(Material for the task)

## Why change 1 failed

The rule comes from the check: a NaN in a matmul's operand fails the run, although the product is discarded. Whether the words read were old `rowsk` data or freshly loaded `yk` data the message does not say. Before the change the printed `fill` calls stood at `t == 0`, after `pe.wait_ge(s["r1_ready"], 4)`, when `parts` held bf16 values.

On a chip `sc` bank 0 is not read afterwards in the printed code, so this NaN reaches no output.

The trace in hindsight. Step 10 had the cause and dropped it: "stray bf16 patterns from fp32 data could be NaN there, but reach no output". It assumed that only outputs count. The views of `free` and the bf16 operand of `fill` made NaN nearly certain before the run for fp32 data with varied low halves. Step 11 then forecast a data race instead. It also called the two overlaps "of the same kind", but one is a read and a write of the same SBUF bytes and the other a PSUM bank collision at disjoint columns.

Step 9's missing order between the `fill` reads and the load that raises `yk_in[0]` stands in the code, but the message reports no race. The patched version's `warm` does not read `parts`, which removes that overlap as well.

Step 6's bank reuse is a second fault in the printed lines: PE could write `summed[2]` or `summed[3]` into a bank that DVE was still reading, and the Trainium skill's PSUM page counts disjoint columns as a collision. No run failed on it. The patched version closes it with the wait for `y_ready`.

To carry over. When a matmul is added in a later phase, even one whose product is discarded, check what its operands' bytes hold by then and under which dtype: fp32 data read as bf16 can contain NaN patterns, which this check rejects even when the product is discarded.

(End Material for the task)

* _The task_
Repeat all of the material, exactly as it reads.

* _Exercise output_
## Why change 1 failed

The rule comes from the check: a NaN in a matmul's operand fails the run, although the product is discarded. Whether the words read were old `rowsk` data or freshly loaded `yk` data the message does not say. Before the change the printed `fill` calls stood at `t == 0`, after `pe.wait_ge(s["r1_ready"], 4)`, when `parts` held bf16 values.

On a chip `sc` bank 0 is not read afterwards in the printed code, so this NaN reaches no output.

The trace in hindsight. Step 10 had the cause and dropped it: "stray bf16 patterns from fp32 data could be NaN there, but reach no output". It assumed that only outputs count. The views of `free` and the bf16 operand of `fill` made NaN nearly certain before the run for fp32 data with varied low halves. Step 11 then forecast a data race instead. It also called the two overlaps "of the same kind", but one is a read and a write of the same SBUF bytes and the other a PSUM bank collision at disjoint columns.

Step 9's missing order between the `fill` reads and the load that raises `yk_in[0]` stands in the code, but the message reports no race. The patched version's `warm` does not read `parts`, which removes that overlap as well.

Step 6's bank reuse is a second fault in the printed lines: PE could write `summed[2]` or `summed[3]` into a bank that DVE was still reading, and the Trainium skill's PSUM page counts disjoint columns as a collision. No run failed on it. The patched version closes it with the wait for `y_ready`.

To carry over. When a matmul is added in a later phase, even one whose product is discarded, check what its operands' bytes hold by then and under which dtype: fp32 data read as bf16 can contain NaN patterns, which this check rejects even when the product is discarded.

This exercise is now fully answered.